> [WORK REQUIRED]
This task calls for copying each line below that contains "second".

> [Records drawn from a dataset]
----------
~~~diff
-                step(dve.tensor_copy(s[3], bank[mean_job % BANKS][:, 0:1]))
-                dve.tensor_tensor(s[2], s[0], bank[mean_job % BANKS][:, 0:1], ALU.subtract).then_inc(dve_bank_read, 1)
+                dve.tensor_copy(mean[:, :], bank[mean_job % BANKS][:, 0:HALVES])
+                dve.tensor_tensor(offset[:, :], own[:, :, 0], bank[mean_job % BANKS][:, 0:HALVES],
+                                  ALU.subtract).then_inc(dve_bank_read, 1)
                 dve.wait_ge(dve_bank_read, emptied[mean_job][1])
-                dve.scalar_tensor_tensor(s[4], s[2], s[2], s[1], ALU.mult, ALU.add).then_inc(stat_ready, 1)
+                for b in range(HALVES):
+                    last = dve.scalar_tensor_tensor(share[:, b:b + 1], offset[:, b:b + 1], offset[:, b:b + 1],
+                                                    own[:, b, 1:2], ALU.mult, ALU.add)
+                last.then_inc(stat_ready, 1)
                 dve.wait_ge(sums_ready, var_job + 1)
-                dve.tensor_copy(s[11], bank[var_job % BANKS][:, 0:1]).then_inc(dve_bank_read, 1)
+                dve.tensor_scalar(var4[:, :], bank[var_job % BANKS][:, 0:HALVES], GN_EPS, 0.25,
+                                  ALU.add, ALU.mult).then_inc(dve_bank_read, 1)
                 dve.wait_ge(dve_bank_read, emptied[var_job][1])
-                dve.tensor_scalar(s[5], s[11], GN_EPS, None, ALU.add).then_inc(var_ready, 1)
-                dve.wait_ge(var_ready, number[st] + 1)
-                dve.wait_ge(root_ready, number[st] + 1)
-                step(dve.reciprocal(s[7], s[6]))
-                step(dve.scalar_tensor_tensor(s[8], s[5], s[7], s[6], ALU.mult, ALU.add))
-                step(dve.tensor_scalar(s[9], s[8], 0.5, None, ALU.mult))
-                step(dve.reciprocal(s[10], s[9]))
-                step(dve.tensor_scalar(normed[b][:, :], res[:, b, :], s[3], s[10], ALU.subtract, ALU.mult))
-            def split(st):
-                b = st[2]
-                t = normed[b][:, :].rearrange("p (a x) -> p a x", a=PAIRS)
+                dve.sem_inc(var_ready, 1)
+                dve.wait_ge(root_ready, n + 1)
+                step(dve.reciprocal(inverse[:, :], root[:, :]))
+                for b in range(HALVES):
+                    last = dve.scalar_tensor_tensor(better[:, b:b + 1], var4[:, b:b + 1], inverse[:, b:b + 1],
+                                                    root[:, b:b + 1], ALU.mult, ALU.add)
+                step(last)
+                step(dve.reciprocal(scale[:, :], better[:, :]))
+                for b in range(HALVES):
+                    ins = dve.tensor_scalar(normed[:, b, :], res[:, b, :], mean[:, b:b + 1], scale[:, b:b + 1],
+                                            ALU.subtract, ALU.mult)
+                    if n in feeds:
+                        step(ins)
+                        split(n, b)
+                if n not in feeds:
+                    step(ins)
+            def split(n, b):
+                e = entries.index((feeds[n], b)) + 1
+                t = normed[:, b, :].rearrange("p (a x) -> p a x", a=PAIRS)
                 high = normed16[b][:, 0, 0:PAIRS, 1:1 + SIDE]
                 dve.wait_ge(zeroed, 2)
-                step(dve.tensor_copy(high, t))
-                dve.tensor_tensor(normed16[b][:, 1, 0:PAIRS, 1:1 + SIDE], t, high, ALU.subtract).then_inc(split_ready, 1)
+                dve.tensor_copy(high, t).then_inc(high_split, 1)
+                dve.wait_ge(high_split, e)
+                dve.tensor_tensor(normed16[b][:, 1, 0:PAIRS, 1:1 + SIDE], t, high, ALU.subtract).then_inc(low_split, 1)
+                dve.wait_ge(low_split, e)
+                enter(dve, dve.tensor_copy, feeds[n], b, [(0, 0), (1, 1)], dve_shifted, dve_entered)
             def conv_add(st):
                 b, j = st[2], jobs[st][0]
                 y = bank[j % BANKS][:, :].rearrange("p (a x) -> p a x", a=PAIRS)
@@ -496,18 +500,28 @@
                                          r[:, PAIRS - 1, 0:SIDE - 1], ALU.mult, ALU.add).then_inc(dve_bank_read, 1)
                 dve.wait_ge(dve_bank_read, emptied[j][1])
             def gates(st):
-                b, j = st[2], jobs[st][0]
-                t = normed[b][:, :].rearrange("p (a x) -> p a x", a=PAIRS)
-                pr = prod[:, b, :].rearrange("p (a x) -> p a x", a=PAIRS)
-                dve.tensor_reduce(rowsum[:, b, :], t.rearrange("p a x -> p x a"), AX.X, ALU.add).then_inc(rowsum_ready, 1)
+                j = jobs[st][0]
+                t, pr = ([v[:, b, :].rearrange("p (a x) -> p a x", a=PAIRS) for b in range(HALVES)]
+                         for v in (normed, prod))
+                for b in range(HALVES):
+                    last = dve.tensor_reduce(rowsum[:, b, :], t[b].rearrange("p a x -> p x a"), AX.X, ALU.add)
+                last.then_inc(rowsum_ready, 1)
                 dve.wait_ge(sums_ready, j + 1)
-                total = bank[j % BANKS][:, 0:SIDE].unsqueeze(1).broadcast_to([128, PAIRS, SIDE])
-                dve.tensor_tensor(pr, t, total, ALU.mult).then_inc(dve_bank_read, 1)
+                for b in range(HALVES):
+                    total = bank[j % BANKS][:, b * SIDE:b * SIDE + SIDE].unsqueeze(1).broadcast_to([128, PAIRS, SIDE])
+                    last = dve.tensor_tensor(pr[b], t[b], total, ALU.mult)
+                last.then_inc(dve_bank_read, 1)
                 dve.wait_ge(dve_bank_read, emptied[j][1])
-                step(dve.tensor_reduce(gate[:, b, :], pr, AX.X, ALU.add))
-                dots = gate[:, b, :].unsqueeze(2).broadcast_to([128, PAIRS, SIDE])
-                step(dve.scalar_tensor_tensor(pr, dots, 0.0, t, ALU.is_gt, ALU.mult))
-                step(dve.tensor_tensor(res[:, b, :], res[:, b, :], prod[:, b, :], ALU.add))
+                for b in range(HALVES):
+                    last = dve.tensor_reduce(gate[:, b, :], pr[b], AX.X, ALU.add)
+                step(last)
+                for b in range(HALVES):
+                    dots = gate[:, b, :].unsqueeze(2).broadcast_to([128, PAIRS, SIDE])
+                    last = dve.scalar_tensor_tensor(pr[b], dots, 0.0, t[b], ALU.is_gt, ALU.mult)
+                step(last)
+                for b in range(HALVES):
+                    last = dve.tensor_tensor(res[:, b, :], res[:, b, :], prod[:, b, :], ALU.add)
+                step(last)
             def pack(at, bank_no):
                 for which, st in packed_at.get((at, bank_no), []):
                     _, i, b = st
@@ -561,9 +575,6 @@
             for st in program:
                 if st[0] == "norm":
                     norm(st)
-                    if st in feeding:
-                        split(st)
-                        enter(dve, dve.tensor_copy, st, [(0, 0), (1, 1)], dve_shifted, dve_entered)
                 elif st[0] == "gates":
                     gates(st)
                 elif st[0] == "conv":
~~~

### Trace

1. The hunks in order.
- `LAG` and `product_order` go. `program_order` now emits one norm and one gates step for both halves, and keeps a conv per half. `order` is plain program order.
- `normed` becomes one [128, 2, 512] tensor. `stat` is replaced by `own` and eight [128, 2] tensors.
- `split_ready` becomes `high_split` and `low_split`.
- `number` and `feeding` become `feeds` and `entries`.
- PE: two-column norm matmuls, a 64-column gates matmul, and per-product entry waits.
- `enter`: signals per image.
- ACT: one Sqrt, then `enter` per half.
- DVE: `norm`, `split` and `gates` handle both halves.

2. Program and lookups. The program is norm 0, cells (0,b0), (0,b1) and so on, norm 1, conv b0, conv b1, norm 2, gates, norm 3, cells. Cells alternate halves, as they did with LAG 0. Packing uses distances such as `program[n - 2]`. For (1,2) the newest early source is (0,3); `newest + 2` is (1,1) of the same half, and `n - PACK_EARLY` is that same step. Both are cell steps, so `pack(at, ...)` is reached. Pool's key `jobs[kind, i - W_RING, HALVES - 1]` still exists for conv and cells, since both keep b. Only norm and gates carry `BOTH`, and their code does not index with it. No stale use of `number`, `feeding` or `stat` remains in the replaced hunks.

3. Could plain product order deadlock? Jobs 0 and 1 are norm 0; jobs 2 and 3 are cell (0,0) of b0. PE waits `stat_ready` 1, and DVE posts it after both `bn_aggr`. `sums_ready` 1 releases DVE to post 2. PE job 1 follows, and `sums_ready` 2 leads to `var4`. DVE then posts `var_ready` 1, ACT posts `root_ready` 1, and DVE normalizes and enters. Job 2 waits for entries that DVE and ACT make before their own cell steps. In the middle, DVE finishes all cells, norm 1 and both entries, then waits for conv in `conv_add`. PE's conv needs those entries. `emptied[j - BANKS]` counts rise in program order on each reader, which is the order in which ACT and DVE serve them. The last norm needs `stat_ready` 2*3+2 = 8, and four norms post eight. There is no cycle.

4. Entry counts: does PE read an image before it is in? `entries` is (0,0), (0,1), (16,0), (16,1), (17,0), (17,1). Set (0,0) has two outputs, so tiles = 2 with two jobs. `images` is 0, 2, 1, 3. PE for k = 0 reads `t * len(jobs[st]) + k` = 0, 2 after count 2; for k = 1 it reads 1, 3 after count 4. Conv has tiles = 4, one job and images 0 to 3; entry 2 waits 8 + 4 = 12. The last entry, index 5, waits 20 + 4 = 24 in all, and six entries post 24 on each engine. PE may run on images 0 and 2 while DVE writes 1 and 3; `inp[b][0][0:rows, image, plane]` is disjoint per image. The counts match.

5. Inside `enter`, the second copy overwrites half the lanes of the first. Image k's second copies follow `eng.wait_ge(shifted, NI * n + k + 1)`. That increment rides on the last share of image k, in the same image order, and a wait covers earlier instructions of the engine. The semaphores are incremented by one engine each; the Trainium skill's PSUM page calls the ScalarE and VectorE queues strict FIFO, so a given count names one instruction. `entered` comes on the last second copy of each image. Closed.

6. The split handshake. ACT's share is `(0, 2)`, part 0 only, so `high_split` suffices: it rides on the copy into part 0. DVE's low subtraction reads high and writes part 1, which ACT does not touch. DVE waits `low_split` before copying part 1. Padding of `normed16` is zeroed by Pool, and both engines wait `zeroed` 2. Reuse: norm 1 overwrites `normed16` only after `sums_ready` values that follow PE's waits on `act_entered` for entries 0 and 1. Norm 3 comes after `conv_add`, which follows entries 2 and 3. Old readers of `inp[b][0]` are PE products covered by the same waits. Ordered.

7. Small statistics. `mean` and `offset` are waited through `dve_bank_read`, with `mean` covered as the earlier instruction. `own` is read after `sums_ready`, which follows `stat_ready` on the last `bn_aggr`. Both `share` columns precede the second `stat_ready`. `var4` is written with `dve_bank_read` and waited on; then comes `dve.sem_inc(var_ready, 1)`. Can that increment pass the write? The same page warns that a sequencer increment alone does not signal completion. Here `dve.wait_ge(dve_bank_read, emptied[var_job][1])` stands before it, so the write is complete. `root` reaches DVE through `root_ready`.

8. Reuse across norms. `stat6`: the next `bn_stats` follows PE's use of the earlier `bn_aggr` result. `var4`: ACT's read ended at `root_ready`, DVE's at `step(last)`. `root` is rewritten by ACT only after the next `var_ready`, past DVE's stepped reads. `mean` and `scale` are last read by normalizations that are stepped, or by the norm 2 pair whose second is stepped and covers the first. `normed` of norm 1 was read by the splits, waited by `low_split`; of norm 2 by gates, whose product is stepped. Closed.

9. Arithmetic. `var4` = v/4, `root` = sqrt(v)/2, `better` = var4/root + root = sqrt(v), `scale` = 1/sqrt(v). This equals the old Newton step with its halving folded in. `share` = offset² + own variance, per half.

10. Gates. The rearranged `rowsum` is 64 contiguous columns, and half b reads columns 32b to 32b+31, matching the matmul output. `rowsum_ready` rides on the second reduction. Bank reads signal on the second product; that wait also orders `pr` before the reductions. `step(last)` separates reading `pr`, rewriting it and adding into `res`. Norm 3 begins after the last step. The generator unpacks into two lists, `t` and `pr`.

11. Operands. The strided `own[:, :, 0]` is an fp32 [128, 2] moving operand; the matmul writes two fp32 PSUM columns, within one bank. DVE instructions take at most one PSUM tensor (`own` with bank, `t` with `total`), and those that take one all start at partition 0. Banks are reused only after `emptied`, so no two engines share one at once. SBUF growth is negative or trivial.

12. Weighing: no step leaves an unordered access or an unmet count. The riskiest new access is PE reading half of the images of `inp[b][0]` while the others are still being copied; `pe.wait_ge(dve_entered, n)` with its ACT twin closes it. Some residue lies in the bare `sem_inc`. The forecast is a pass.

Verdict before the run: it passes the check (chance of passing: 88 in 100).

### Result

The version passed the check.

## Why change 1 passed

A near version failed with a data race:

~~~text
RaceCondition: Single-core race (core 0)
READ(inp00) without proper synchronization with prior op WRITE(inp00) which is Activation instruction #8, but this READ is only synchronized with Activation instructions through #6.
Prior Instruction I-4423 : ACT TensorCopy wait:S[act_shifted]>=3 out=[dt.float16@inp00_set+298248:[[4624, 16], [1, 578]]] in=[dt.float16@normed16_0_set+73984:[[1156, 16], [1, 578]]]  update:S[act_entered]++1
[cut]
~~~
----------
> [RESULT FOR THIS EXERCISE]
5. Inside `enter`, the second copy overwrites half the lanes of the first. Image k's second copies follow `eng.wait_ge(shifted, NI * n + k + 1)`. That increment rides on the last share of image k, in the same image order, and a wait covers earlier instructions of the engine. The semaphores are incremented by one engine each; the Trainium skill's PSUM page calls the ScalarE and VectorE queues strict FIFO, so a given count names one instruction. `entered` comes on the last second copy of each image. Closed.
7. Small statistics. `mean` and `offset` are waited through `dve_bank_read`, with `mean` covered as the earlier instruction. `own` is read after `sums_ready`, which follows `stat_ready` on the last `bn_aggr`. Both `share` columns precede the second `stat_ready`. `var4` is written with `dve_bank_read` and waited on; then comes `dve.sem_inc(var_ready, 1)`. Can that increment pass the write? The same page warns that a sequencer increment alone does not signal completion. Here `dve.wait_ge(dve_bank_read, emptied[var_job][1])` stands before it, so the write is complete. `root` reaches DVE through `root_ready`.
8. Reuse across norms. `stat6`: the next `bn_stats` follows PE's use of the earlier `bn_aggr` result. `var4`: ACT's read ended at `root_ready`, DVE's at `step(last)`. `root` is rewritten by ACT only after the next `var_ready`, past DVE's stepped reads. `mean` and `scale` are last read by normalizations that are stepped, or by the norm 2 pair whose second is stepped and covers the first. `normed` of norm 1 was read by the splits, waited by `low_split`; of norm 2 by gates, whose product is stepped. Closed.
10. Gates. The rearranged `rowsum` is 64 contiguous columns, and half b reads columns 32b to 32b+31, matching the matmul output. `rowsum_ready` rides on the second reduction. Bank reads signal on the second product; that wait also orders `pr` before the reductions. `step(last)` separates reading `pr`, rewriting it and adding into `res`. Norm 3 begins after the last step. The generator unpacks into two lists, `t` and `pr`.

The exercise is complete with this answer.